#### [Records shown]
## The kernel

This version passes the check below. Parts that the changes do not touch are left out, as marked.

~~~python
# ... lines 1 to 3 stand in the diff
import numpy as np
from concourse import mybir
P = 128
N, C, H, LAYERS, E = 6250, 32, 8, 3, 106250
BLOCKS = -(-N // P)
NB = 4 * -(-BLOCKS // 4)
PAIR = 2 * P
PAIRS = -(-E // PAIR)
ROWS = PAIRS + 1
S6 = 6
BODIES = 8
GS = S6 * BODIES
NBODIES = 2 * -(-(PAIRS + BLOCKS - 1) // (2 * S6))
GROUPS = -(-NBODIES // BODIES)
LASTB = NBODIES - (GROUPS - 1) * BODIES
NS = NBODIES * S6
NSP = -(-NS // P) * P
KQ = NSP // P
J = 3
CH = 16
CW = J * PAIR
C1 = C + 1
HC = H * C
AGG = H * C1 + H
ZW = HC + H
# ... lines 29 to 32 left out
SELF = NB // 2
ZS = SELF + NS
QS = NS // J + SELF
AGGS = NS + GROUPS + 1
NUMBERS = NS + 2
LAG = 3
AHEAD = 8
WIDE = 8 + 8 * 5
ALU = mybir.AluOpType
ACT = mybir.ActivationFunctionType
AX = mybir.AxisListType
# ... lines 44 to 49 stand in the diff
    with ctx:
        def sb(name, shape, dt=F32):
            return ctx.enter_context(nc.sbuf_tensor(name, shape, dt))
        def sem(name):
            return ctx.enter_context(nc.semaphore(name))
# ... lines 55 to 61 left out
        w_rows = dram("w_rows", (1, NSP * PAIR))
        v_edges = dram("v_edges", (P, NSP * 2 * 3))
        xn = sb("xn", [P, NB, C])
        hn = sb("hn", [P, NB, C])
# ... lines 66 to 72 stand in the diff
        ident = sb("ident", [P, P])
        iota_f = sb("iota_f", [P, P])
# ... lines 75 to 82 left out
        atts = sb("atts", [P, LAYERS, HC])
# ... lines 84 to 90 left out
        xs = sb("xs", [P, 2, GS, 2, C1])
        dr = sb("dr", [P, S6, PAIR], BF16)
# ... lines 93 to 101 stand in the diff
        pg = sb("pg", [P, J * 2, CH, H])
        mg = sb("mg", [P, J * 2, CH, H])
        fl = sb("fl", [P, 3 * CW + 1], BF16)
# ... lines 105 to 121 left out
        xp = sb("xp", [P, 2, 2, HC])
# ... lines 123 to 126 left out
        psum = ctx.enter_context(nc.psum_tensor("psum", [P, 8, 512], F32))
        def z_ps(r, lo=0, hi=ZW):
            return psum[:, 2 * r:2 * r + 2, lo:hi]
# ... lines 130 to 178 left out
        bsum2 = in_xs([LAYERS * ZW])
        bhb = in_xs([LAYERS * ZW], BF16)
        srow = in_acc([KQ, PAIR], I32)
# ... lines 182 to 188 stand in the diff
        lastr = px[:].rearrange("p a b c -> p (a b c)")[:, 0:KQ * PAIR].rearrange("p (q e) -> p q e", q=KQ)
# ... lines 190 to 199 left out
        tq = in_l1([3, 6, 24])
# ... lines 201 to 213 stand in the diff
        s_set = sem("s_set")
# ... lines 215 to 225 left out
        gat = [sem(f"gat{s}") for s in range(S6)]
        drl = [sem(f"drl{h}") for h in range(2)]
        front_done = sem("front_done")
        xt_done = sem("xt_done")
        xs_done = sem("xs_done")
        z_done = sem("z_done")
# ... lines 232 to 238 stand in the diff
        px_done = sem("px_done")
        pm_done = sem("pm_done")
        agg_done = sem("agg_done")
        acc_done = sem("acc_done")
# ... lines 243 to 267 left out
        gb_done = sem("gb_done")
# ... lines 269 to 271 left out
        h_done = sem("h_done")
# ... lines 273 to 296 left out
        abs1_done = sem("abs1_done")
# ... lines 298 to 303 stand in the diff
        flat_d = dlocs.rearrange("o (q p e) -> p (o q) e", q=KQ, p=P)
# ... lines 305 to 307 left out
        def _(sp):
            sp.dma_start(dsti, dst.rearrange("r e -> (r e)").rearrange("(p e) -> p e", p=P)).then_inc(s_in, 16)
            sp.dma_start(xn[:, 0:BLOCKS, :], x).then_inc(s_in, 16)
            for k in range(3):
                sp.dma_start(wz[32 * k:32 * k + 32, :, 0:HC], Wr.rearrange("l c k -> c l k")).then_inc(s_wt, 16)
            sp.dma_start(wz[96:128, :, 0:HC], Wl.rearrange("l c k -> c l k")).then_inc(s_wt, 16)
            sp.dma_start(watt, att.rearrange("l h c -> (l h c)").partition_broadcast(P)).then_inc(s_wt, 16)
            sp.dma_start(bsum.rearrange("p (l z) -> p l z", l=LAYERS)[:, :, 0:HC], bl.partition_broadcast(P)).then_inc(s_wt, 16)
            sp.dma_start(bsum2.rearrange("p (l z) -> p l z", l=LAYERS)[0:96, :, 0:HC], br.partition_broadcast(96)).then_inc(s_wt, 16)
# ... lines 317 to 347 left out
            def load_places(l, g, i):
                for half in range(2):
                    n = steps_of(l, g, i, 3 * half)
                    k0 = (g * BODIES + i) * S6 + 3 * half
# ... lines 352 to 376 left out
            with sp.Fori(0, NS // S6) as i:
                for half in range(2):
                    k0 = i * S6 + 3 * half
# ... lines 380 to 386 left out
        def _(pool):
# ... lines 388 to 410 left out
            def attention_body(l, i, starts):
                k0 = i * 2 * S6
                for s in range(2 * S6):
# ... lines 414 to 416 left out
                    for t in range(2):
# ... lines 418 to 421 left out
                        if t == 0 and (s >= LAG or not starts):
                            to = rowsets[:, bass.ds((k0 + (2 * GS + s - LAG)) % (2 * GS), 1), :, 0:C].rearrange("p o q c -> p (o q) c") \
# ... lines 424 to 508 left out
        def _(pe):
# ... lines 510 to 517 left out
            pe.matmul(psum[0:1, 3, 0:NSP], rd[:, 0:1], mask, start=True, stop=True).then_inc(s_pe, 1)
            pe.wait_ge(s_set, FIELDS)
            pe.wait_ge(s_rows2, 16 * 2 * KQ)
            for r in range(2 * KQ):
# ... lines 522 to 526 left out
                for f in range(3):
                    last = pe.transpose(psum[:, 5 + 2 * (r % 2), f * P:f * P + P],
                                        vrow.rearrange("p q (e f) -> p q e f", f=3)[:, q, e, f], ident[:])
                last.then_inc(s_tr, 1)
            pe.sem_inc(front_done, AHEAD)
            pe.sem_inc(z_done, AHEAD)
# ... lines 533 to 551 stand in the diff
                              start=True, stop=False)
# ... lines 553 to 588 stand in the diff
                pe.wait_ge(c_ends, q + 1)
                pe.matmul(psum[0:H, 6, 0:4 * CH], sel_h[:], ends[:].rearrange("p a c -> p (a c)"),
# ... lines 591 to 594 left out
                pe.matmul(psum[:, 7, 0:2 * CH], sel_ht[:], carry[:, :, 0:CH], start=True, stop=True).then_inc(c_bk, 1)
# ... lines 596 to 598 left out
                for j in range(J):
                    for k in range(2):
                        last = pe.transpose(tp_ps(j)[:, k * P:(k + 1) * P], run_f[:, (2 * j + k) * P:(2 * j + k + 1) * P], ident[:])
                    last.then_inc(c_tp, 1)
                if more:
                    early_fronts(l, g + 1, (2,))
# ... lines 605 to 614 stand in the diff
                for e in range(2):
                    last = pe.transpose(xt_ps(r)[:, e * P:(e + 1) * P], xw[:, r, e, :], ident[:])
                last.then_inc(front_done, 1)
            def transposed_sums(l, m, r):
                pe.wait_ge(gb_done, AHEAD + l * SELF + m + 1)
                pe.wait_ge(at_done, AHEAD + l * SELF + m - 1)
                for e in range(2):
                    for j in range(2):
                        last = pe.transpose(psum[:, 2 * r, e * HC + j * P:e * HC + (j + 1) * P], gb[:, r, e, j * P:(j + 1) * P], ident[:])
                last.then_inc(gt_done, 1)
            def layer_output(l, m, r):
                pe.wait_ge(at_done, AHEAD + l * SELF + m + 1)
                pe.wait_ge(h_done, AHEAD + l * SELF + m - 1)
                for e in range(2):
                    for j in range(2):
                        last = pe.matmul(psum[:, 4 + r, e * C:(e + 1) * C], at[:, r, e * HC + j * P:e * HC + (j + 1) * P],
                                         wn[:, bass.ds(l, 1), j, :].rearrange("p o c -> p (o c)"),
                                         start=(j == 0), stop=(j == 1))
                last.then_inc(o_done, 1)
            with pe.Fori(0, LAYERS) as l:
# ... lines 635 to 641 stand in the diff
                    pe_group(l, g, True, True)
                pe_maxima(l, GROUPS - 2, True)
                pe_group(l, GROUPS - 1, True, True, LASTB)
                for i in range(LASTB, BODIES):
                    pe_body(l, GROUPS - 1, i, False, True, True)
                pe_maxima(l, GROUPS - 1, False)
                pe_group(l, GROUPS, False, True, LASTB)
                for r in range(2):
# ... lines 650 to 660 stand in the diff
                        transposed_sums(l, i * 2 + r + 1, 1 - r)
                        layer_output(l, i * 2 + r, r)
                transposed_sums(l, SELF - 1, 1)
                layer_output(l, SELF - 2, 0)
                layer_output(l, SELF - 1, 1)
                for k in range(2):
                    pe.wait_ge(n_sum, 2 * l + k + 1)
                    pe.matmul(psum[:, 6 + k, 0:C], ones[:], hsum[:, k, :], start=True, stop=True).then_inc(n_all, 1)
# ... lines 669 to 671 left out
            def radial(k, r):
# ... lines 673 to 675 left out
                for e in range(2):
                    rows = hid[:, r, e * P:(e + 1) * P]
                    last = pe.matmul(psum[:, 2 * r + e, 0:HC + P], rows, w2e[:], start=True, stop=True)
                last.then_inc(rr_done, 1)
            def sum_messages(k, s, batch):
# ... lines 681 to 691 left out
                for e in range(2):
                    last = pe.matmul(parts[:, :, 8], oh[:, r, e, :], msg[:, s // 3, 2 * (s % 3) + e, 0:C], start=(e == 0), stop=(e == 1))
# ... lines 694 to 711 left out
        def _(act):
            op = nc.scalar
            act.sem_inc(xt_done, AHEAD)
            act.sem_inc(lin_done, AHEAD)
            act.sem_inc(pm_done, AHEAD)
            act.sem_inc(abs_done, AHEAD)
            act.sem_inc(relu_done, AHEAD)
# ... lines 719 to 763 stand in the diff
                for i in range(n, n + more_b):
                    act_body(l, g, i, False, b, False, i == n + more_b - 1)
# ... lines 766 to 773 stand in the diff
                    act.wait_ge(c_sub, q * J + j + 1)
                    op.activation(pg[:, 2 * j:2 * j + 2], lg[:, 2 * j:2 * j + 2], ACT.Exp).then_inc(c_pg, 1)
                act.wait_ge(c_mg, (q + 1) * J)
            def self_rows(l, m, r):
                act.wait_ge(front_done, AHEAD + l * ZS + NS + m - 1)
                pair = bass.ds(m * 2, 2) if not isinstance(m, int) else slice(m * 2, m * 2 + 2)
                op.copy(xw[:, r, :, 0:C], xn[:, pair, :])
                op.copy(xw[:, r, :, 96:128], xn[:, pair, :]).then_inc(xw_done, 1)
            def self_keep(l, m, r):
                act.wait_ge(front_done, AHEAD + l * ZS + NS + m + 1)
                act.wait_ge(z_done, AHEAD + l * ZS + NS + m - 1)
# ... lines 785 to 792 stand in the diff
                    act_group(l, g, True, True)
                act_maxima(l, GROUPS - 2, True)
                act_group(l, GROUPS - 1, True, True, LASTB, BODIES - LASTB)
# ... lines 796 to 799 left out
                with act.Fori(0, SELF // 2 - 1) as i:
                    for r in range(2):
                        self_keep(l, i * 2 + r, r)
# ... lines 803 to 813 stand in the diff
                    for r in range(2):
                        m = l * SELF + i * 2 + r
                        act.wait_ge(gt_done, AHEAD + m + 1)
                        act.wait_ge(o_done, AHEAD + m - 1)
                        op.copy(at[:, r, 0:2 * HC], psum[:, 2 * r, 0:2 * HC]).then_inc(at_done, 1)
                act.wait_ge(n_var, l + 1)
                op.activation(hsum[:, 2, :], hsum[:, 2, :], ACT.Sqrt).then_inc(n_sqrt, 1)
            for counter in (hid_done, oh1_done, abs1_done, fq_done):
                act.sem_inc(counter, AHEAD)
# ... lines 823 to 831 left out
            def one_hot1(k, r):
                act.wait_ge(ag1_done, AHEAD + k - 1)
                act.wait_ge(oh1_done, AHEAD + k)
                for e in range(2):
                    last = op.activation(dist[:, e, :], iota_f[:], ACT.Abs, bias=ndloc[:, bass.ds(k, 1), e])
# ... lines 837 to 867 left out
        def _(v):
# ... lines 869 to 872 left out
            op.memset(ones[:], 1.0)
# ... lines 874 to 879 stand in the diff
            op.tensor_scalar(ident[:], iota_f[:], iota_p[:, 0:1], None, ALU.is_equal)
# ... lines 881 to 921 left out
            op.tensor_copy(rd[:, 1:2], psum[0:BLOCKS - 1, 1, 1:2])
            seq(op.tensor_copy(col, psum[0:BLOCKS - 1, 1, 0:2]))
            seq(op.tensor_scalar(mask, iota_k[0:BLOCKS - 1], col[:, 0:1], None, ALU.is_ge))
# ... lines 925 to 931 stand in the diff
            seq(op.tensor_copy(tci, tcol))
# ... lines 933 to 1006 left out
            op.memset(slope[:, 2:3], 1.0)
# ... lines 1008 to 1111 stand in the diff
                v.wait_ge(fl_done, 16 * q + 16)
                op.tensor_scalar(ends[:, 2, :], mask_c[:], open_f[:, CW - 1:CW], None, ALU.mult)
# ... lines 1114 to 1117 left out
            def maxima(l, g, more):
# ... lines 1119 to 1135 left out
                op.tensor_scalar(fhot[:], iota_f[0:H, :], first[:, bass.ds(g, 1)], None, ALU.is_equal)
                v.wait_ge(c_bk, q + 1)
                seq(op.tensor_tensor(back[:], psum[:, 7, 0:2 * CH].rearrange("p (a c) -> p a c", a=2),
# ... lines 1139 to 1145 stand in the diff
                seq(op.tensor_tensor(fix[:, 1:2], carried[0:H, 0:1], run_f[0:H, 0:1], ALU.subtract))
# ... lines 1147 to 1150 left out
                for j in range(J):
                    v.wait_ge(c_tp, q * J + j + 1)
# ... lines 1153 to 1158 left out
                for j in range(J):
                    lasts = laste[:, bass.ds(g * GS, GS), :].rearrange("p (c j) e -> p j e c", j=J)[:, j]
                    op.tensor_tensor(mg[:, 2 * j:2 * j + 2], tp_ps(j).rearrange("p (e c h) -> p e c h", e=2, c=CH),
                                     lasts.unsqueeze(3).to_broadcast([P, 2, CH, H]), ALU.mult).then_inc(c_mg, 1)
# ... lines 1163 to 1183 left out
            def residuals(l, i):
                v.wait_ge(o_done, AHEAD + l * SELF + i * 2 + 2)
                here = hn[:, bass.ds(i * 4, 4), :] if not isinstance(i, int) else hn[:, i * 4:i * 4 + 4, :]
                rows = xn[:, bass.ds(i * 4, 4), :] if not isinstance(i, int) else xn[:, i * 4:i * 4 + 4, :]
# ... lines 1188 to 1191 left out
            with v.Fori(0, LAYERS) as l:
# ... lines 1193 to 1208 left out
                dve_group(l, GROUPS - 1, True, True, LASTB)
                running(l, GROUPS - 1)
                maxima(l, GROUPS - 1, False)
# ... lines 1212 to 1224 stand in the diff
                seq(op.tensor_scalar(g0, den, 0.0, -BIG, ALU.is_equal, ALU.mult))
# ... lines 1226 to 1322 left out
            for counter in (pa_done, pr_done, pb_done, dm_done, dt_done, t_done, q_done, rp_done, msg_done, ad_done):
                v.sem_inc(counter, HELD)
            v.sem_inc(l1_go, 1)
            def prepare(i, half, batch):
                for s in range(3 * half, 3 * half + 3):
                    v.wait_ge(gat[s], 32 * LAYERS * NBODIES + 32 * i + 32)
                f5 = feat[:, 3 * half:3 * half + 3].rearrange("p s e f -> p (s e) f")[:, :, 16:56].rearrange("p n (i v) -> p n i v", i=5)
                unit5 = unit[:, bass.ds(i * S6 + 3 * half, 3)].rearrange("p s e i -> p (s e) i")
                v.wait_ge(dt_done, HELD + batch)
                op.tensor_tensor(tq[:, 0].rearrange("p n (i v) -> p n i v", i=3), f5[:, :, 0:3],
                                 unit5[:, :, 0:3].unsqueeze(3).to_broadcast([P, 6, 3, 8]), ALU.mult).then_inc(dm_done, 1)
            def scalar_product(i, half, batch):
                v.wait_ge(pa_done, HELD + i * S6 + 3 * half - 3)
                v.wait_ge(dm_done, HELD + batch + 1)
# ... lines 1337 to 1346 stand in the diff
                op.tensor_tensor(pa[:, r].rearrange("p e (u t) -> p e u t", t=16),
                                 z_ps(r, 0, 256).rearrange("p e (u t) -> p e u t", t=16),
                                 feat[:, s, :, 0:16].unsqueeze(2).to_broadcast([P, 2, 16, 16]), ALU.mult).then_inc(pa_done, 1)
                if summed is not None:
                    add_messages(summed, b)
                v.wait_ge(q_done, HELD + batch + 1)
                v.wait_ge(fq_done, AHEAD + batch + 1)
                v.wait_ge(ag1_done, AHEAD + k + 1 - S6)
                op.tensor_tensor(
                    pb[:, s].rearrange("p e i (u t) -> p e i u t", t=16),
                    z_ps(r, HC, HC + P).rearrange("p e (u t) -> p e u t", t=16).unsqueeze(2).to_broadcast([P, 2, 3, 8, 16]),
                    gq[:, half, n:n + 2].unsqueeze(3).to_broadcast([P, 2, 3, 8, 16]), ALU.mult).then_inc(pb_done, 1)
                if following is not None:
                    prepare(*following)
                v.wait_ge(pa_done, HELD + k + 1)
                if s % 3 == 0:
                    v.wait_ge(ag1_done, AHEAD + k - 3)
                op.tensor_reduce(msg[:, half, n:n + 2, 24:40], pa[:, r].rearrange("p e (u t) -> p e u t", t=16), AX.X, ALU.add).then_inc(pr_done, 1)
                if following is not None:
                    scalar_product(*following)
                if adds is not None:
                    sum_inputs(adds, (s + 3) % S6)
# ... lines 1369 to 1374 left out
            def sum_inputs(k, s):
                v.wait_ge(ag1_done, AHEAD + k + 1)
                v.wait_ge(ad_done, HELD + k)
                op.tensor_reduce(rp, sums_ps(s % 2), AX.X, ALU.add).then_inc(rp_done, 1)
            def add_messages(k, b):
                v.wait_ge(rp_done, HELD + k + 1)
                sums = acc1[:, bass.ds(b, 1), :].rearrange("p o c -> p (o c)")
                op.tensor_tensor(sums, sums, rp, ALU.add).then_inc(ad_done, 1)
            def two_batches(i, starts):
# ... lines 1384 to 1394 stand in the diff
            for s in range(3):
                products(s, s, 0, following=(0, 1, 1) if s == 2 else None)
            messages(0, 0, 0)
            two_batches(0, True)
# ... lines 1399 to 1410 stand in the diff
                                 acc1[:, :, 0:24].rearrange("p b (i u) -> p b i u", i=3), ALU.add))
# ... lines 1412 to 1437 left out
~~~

#### [What you have to do]
Please copy the lines in the records above between the one holding "v.wait_ge(q_done, HELD +" and the one holding "gq[:, half, n:n", inclusive, exactly and with no other line.

#### [Response box]
                v.wait_ge(q_done, HELD + batch + 1)
                v.wait_ge(fq_done, AHEAD + batch + 1)
                v.wait_ge(ag1_done, AHEAD + k + 1 - S6)
                op.tensor_tensor(
                    pb[:, s].rearrange("p e i (u t) -> p e i u t", t=16),
                    z_ps(r, HC, HC + P).rearrange("p e (u t) -> p e u t", t=16).unsqueeze(2).to_broadcast([P, 2, 3, 8, 16]),
                    gq[:, half, n:n + 2].unsqueeze(3).to_broadcast([P, 2, 3, 8, 16]), ALU.mult).then_inc(pb_done, 1)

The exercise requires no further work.